In normal times, I would have seamlessly slipped back into rural existence, picking up rhythms and routines exactly as I had left them six months before. I would not have given the slightest thought to the world I had just left behind, the reality of which faded away the closer we got to our alternate home. This year though, in a Covid-transformed universe with no work and no routine to resume, I was in reflection mode.

The national responses to the pandemic in Italy versus the United States were in stark contrast. Starting in early March, Italy, a federation of twenty regions, went into a severe lockdown for almost three months. Apart from authorized workers, all Italians were obliged to stay home and not venture more than two hundred twenty yards from their residences except to buy groceries. Heavy fines were imposed for violations.

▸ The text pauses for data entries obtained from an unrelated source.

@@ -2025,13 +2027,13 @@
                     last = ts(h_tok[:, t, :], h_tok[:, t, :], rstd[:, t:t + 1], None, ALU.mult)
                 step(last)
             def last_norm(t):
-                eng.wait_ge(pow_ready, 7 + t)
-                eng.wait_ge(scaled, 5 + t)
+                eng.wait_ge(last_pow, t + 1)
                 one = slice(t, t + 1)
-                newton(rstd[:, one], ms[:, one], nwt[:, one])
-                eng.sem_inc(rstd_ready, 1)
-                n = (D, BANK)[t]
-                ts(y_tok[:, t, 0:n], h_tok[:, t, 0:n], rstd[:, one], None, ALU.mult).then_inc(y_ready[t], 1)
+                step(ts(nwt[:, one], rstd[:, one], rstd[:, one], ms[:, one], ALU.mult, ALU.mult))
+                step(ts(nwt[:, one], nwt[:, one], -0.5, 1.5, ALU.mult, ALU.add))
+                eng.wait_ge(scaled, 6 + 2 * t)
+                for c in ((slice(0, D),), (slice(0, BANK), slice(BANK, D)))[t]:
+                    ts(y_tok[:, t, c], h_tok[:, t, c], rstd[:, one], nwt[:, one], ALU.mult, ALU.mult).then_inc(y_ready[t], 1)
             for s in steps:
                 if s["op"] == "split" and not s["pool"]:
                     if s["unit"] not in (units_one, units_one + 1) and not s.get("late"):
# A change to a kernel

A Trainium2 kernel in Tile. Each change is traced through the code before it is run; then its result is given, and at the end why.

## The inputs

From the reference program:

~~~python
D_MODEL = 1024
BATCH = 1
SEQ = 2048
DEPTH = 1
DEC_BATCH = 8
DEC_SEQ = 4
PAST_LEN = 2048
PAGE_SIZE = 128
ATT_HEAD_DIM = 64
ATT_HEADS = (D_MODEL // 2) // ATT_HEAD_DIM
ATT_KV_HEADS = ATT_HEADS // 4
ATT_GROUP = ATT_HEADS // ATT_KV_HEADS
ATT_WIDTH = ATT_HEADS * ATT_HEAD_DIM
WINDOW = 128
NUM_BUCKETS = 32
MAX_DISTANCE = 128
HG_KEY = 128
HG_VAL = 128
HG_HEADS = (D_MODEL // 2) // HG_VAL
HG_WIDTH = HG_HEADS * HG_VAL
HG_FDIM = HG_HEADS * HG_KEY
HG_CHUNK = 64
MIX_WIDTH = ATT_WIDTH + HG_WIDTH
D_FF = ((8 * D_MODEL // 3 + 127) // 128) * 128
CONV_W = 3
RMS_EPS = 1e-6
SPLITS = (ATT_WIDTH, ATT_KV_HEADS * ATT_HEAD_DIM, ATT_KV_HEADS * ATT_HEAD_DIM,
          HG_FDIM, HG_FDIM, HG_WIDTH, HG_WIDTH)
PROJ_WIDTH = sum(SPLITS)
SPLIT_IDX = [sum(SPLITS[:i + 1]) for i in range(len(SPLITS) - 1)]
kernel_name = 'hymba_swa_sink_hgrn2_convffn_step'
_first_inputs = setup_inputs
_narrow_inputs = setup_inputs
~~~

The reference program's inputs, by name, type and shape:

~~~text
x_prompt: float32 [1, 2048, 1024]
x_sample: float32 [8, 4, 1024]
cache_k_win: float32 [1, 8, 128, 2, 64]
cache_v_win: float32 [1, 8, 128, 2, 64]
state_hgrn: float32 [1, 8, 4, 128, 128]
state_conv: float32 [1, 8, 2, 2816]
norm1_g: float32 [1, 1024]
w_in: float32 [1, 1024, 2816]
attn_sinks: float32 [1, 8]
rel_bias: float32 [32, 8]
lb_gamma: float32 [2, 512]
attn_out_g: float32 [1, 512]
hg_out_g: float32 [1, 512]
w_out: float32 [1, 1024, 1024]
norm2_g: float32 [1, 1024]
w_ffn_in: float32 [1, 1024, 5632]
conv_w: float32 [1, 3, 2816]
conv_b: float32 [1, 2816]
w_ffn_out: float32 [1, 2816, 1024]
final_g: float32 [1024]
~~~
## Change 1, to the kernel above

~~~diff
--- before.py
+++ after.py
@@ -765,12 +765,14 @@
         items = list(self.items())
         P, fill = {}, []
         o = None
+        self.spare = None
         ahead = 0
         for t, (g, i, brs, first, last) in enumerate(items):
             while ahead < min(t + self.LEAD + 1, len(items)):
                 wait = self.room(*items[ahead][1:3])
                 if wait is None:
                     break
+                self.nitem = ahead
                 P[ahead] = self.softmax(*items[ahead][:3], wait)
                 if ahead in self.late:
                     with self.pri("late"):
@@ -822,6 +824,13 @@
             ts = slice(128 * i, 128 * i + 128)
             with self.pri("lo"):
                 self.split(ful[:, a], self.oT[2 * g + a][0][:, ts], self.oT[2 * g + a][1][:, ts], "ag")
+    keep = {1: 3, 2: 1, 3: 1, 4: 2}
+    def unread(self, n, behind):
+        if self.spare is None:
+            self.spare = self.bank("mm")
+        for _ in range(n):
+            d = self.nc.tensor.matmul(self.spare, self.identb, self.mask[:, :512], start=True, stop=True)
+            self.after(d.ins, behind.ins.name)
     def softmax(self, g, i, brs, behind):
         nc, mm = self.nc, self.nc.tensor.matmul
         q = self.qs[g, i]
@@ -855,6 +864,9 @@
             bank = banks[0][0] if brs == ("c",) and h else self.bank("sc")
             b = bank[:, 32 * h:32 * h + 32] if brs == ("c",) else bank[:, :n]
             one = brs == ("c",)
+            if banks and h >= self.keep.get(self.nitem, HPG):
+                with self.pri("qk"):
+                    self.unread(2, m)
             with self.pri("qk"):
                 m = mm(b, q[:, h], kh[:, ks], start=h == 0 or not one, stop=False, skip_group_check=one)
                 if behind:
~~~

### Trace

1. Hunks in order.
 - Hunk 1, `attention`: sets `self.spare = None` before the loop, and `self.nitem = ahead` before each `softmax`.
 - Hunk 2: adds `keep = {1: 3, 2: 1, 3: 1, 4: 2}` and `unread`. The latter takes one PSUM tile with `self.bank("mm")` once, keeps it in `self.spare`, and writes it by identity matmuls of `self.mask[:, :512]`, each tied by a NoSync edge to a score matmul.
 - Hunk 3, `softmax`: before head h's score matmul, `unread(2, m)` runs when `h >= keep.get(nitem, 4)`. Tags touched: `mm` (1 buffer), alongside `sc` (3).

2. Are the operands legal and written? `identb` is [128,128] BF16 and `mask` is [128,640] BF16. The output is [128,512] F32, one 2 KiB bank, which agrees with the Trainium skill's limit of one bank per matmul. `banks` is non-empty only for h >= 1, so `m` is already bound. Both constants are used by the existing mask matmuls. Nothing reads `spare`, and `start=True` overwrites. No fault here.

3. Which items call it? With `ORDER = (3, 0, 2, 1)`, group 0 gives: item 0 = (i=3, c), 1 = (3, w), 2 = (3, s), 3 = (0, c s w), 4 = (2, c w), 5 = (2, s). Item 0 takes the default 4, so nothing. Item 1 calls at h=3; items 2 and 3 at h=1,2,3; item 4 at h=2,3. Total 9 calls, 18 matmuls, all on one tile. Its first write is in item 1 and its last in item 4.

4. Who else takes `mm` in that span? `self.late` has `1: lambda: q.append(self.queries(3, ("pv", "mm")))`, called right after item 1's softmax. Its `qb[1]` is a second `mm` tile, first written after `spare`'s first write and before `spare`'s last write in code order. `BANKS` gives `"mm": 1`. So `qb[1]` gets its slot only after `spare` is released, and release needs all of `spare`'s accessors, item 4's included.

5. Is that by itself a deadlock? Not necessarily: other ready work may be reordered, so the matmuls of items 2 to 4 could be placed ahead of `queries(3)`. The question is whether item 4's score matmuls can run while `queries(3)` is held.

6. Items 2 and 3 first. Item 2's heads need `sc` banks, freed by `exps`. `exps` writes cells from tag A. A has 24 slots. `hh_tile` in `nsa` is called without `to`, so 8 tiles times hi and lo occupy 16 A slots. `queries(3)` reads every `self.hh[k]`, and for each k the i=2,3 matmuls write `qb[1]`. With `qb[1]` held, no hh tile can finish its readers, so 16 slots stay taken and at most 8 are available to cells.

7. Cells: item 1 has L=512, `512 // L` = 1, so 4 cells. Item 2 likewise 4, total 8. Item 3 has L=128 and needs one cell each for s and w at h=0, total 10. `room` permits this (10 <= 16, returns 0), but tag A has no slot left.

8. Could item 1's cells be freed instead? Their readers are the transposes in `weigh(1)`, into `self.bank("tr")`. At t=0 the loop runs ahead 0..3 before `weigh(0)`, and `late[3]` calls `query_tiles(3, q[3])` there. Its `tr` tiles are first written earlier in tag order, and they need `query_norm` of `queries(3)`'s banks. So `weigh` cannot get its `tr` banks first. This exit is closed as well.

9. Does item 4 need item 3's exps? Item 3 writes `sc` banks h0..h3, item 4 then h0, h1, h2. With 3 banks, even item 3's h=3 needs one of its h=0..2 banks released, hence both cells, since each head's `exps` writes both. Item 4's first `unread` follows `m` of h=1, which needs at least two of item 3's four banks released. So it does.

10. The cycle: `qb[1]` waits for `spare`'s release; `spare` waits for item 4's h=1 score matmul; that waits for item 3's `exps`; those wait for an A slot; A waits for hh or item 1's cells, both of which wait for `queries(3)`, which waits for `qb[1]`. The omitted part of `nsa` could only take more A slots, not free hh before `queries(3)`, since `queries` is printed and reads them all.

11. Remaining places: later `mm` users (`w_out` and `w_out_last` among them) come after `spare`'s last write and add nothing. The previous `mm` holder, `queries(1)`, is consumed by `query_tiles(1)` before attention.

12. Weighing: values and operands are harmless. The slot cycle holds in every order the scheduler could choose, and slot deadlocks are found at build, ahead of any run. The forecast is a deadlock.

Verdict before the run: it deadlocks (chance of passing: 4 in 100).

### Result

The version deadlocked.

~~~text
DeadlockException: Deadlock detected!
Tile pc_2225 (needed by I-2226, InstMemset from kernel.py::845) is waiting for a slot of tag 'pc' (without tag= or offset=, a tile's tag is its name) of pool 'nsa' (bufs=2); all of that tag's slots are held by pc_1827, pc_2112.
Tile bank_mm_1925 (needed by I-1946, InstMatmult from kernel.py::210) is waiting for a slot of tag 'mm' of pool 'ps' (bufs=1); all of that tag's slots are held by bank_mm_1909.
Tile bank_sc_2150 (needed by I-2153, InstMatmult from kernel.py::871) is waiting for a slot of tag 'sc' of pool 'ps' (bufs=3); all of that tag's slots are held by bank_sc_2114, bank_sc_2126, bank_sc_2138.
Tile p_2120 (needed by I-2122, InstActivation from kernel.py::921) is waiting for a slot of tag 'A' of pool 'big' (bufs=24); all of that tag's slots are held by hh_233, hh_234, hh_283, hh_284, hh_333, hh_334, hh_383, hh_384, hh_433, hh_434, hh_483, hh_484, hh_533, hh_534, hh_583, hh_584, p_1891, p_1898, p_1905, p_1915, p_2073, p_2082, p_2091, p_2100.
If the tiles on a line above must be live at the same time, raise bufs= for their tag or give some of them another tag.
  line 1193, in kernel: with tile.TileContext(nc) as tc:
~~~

Such draconian measures paid off with the rapid flattening of the contagion curve, the orderly reopening of the economy, and the return to normal life, which began in May. In America, the absence of a national policy at the federal level obliged the individual states, many with opposing attitudes to the virus, to respond separately with mixed and chaotic results.

I felt really good to be a New Yorker in that moment, but I suffered for my country as a whole. I found myself thinking a lot about the differences between American and Italian cultures. I became a more sensitive observer of the world around me, anxious for examples to illustrate the divergent approaches to life’s events and challenges.

M. Insalaco, “New Vineyard from the Pieve di Piana,” oil on canvas, 18 cm x 19 cm, 2020. Students painting during a class in Murlo, Tuscany.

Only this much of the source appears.